■ Task objective
Copy the data exactly from the line that contains "for one tile." through the line that contains "moves to Pool.", keeping both end lines and leaving out everything else.

■ Data shown
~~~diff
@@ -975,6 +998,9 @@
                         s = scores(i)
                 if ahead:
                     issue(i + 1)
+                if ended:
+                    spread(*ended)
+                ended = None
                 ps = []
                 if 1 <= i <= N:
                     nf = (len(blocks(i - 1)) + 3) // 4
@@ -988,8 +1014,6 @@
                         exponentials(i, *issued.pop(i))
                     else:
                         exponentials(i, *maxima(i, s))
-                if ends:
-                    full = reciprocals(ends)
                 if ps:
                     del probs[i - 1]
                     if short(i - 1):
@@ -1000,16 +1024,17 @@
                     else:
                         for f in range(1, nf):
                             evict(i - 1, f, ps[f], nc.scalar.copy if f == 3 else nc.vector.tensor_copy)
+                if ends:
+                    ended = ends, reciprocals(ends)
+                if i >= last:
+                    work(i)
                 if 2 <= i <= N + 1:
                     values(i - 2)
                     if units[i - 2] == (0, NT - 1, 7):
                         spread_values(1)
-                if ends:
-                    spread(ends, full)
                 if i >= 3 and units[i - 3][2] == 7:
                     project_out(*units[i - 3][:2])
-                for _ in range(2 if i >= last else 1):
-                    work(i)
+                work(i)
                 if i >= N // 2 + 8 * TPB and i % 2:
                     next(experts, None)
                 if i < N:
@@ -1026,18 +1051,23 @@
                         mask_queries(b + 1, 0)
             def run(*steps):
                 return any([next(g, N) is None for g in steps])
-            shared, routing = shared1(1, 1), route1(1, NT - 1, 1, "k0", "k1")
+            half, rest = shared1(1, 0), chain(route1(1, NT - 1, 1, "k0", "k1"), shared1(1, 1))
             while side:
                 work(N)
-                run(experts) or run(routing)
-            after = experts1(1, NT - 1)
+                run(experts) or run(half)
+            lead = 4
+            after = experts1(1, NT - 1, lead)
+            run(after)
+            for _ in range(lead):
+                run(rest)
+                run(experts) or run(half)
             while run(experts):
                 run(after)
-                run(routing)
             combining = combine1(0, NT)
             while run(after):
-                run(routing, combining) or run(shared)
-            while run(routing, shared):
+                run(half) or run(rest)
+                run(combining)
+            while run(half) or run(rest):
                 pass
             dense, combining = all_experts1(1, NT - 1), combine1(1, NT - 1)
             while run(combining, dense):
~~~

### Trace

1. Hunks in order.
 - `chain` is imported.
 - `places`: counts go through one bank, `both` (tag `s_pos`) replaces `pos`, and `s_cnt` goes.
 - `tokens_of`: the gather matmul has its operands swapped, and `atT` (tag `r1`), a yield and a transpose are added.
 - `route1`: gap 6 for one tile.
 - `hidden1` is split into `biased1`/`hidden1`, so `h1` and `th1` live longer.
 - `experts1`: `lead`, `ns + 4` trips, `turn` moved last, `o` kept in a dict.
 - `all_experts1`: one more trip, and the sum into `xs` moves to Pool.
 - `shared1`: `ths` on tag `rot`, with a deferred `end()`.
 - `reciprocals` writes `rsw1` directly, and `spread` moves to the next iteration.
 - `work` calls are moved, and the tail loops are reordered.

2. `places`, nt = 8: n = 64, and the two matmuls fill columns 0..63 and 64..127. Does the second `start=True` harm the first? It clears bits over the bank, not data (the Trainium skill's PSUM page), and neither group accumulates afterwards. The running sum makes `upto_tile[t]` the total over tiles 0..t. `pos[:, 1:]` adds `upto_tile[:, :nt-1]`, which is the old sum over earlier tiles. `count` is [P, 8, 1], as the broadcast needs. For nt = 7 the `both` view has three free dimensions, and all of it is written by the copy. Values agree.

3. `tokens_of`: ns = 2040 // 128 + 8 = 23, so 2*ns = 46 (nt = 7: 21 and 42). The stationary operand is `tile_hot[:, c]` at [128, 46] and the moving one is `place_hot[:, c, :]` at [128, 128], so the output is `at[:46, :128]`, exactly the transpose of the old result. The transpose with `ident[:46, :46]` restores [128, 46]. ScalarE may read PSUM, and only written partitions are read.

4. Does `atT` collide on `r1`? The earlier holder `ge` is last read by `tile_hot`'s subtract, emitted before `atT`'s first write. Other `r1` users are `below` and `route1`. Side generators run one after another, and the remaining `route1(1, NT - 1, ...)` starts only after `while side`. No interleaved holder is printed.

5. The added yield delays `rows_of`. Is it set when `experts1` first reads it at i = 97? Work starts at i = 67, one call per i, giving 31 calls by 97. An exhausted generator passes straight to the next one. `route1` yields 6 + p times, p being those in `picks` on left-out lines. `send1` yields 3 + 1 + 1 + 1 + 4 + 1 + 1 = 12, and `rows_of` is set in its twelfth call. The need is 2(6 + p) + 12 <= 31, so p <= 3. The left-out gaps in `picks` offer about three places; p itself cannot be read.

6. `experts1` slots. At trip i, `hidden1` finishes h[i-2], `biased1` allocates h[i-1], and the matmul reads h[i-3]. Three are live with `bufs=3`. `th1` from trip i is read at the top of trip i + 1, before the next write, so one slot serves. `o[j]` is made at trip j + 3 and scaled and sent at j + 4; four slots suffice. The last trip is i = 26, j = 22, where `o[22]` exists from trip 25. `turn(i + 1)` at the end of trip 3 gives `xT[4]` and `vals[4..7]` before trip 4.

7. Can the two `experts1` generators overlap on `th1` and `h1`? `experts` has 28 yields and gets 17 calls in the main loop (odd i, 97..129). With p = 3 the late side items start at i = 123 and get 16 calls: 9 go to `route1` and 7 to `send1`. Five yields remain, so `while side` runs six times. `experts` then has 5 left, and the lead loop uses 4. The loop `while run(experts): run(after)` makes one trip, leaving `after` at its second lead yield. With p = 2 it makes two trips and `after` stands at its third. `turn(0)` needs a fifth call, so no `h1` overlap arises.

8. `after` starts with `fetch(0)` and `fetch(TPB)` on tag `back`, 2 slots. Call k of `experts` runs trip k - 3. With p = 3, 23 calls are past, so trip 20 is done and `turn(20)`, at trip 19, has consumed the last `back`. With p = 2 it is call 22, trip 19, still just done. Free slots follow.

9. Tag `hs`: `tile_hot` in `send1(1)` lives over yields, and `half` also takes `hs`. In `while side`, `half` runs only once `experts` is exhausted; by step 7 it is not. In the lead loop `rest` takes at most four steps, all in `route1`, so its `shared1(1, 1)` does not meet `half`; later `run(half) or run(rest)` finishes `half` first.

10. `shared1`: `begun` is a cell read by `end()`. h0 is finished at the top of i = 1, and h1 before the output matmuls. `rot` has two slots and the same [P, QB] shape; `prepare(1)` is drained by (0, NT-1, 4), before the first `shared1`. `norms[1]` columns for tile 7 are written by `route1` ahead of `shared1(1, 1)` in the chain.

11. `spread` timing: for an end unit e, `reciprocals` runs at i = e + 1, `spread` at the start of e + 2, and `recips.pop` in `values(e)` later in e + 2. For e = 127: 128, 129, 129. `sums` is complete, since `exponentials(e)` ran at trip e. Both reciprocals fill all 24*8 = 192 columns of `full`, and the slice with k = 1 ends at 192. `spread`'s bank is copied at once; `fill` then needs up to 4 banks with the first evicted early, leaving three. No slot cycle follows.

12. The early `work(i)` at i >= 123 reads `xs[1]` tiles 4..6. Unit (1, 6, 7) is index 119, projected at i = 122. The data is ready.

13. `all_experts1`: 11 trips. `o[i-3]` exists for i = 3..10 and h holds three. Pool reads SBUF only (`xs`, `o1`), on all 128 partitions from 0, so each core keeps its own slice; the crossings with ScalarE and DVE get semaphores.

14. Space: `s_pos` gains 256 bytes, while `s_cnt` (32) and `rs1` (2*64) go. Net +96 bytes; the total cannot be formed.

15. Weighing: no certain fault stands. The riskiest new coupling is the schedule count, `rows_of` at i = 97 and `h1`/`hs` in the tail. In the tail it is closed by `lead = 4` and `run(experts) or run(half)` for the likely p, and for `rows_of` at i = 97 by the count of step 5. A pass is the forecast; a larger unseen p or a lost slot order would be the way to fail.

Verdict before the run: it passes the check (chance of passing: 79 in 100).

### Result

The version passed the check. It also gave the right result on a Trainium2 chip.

■ Task answer
 - `route1`: gap 6 for one tile.
 - `hidden1` is split into `biased1`/`hidden1`, so `h1` and `th1` live longer.
 - `experts1`: `lead`, `ns + 4` trips, `turn` moved last, `o` kept in a dict.
 - `all_experts1`: one more trip, and the sum into `xs` moves to Pool.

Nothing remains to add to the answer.